Saved data entries
- Opening Delimiter -

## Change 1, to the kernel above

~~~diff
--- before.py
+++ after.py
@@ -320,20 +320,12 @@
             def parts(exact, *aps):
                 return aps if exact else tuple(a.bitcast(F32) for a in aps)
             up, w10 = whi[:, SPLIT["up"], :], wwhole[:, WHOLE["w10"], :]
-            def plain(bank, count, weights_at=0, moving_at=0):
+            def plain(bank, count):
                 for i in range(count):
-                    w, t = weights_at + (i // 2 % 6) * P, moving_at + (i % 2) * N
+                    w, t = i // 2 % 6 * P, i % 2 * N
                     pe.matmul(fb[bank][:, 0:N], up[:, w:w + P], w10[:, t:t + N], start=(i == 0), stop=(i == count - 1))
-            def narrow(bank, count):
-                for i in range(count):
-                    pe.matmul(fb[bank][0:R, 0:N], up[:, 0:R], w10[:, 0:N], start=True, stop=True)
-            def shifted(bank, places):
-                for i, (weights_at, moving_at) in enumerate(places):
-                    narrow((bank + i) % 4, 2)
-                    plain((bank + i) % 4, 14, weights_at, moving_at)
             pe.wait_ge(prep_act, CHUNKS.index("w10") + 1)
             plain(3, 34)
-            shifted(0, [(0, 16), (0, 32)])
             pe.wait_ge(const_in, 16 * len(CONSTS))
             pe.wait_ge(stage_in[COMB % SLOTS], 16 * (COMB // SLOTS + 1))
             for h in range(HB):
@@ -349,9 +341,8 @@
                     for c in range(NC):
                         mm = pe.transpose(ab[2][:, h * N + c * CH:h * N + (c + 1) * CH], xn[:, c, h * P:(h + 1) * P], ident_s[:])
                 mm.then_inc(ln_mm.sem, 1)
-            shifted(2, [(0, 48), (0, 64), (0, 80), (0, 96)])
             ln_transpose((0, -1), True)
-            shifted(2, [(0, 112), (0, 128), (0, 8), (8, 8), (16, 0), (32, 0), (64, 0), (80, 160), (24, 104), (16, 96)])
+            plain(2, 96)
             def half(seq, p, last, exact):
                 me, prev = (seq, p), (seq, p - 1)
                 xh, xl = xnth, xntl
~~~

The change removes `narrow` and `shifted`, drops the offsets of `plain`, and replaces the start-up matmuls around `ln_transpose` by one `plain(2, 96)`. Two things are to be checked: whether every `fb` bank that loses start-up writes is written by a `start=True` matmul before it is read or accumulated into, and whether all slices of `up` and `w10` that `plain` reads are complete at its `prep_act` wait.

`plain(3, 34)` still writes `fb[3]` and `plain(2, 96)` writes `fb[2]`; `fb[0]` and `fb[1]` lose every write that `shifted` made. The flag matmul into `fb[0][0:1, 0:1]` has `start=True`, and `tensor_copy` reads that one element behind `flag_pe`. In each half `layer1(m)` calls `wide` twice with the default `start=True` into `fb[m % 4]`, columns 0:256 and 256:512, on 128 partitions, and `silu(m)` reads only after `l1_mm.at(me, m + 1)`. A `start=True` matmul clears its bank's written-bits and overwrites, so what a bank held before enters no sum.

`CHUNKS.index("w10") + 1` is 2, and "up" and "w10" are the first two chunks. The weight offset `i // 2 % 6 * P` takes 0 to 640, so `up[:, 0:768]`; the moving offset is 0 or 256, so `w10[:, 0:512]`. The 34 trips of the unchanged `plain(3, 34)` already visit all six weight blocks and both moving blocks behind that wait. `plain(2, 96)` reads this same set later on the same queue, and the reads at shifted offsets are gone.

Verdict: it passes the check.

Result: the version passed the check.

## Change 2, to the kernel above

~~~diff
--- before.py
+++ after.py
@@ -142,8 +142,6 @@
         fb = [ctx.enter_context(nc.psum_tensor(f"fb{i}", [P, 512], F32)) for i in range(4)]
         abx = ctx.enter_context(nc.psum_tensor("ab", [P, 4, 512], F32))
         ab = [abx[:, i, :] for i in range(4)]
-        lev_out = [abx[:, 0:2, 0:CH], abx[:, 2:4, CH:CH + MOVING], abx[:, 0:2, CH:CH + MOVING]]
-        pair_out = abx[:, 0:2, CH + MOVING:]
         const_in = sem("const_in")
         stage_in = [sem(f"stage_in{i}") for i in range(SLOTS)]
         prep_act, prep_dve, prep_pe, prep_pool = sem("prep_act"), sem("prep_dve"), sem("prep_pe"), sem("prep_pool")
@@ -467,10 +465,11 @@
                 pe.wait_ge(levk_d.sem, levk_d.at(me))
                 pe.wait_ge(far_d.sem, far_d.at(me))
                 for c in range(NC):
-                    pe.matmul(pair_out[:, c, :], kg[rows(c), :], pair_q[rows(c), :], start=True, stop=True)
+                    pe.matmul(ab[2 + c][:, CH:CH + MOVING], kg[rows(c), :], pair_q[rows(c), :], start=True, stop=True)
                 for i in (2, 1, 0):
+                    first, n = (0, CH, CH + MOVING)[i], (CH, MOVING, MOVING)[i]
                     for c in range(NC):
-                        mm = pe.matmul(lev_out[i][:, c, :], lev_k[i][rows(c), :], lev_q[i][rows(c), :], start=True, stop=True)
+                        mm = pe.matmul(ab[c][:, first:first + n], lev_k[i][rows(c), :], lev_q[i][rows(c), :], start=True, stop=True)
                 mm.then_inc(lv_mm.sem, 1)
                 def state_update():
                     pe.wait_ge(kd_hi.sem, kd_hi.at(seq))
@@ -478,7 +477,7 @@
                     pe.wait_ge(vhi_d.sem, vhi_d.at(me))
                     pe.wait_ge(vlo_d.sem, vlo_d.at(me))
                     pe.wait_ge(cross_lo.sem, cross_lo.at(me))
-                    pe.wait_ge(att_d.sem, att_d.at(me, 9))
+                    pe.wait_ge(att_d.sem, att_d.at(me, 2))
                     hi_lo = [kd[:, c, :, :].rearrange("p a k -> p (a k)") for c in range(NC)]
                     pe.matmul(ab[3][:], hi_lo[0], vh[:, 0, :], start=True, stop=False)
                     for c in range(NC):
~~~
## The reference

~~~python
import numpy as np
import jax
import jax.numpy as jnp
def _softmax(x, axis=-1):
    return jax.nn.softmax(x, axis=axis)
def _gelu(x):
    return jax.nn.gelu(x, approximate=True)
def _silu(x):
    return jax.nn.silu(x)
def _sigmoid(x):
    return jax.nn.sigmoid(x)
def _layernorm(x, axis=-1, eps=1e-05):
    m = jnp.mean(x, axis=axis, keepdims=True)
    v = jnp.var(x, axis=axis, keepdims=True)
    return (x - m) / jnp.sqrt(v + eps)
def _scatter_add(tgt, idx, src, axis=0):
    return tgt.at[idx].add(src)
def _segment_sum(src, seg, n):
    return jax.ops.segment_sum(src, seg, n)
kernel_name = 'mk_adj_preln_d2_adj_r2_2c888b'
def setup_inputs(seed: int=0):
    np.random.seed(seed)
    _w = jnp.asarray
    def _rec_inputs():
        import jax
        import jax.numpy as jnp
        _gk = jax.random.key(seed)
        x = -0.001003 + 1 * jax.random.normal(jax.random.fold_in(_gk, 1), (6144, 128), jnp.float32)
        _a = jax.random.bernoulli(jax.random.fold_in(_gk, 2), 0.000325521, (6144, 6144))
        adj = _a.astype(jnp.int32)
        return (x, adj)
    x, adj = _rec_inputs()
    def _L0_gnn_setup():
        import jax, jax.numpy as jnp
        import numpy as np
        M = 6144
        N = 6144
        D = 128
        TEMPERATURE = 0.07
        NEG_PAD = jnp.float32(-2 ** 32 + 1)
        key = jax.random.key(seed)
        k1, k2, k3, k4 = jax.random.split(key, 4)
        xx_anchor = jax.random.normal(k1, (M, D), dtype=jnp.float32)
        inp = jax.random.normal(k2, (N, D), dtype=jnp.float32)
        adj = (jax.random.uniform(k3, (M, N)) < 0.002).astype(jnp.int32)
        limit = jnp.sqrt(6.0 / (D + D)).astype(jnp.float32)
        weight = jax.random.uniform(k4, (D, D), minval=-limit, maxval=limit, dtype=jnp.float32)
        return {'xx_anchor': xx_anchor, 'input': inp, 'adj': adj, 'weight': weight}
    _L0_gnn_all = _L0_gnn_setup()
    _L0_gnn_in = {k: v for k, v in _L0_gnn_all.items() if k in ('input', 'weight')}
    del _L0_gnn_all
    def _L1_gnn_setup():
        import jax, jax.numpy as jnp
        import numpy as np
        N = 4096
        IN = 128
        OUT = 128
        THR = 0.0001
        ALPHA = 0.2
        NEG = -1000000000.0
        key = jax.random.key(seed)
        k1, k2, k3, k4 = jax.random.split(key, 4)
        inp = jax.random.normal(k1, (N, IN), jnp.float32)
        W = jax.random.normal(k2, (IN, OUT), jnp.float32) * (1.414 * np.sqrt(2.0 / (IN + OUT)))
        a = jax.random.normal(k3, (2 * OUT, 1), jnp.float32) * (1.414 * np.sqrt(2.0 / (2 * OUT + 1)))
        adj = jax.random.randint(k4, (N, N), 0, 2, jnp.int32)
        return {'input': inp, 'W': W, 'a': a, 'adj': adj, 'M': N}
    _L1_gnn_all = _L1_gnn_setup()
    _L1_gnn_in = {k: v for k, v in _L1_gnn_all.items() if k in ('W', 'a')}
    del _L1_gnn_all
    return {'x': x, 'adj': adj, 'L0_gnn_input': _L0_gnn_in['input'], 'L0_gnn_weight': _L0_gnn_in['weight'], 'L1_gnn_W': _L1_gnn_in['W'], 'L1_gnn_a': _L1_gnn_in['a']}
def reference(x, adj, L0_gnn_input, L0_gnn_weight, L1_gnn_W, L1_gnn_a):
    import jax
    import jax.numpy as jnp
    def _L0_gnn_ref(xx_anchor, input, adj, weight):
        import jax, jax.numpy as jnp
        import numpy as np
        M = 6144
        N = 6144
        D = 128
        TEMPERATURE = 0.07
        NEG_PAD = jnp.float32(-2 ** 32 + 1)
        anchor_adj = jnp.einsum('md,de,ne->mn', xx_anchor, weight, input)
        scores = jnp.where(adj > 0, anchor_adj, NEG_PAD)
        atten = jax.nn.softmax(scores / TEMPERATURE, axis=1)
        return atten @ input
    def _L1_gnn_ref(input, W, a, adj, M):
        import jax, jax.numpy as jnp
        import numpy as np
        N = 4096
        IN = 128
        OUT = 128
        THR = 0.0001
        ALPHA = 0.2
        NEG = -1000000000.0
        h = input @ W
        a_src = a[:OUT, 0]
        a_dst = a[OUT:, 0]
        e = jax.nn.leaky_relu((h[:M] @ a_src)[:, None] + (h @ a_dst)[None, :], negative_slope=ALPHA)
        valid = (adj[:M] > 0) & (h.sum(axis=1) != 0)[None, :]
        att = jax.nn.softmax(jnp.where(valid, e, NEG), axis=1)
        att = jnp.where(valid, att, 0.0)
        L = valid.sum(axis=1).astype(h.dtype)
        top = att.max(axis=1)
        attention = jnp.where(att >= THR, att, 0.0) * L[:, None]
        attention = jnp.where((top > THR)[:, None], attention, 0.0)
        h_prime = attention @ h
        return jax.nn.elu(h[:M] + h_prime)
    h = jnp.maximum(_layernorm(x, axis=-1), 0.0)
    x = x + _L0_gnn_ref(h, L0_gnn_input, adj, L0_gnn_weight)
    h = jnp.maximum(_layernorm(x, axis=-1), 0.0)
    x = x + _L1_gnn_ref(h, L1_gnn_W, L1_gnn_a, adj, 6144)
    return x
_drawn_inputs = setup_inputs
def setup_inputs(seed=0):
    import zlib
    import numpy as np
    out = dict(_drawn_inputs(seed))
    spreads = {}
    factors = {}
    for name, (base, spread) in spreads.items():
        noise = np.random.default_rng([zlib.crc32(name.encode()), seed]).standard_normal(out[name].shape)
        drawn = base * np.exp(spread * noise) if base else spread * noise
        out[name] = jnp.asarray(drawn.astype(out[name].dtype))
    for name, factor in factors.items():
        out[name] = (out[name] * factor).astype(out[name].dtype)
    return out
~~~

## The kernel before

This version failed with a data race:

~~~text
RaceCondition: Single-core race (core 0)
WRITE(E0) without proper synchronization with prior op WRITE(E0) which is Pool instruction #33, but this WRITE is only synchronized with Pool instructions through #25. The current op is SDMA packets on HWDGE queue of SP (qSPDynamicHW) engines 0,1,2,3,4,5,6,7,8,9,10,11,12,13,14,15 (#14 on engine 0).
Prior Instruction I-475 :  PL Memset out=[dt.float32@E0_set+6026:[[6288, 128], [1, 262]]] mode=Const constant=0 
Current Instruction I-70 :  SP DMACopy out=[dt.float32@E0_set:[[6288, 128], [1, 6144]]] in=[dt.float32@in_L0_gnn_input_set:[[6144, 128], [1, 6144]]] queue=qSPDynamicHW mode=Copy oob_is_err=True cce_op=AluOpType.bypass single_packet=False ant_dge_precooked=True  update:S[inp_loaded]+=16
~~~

- Closing Delimiter -

WORK TO BE COMPLETED: Please give again the lines above between the line holding "4, 512], F32))" and the line holding "return jax.nn.softmax(x, axis=axis)", inclusive, exactly as they are and with nothing added.

EXERCISE RESPONSE:
         abx = ctx.enter_context(nc.psum_tensor("ab", [P, 4, 512], F32))
         ab = [abx[:, i, :] for i in range(4)]
-        lev_out = [abx[:, 0:2, 0:CH], abx[:, 2:4, CH:CH + MOVING], abx[:, 0:2, CH:CH + MOVING]]
-        pair_out = abx[:, 0:2, CH + MOVING:]
         const_in = sem("const_in")
         stage_in = [sem(f"stage_in{i}") for i in range(SLOTS)]
         prep_act, prep_dve, prep_pe, prep_pool = sem("prep_act"), sem("prep_dve"), sem("prep_pe"), sem("prep_pool")
@@ -467,10 +465,11 @@
                 pe.wait_ge(levk_d.sem, levk_d.at(me))
                 pe.wait_ge(far_d.sem, far_d.at(me))
                 for c in range(NC):
-                    pe.matmul(pair_out[:, c, :], kg[rows(c), :], pair_q[rows(c), :], start=True, stop=True)
+                    pe.matmul(ab[2 + c][:, CH:CH + MOVING], kg[rows(c), :], pair_q[rows(c), :], start=True, stop=True)
                 for i in (2, 1, 0):
+                    first, n = (0, CH, CH + MOVING)[i], (CH, MOVING, MOVING)[i]
                     for c in range(NC):
-                        mm = pe.matmul(lev_out[i][:, c, :], lev_k[i][rows(c), :], lev_q[i][rows(c), :], start=True, stop=True)
+                        mm = pe.matmul(ab[c][:, first:first + n], lev_k[i][rows(c), :], lev_q[i][rows(c), :], start=True, stop=True)
                 mm.then_inc(lv_mm.sem, 1)
                 def state_update():
                     pe.wait_ge(kd_hi.sem, kd_hi.at(seq))
@@ -478,7 +477,7 @@
                     pe.wait_ge(vhi_d.sem, vhi_d.at(me))
                     pe.wait_ge(vlo_d.sem, vlo_d.at(me))
                     pe.wait_ge(cross_lo.sem, cross_lo.at(me))
-                    pe.wait_ge(att_d.sem, att_d.at(me, 9))
+                    pe.wait_ge(att_d.sem, att_d.at(me, 2))
                     hi_lo = [kd[:, c, :, :].rearrange("p a k -> p (a k)") for c in range(NC)]
                     pe.matmul(ab[3][:], hi_lo[0], vh[:, 0, :], start=True, stop=False)
                     for c in range(NC):
~~~
## The reference

~~~python
import numpy as np
import jax
import jax.numpy as jnp
def _softmax(x, axis=-1):
    return jax.nn.softmax(x, axis=axis)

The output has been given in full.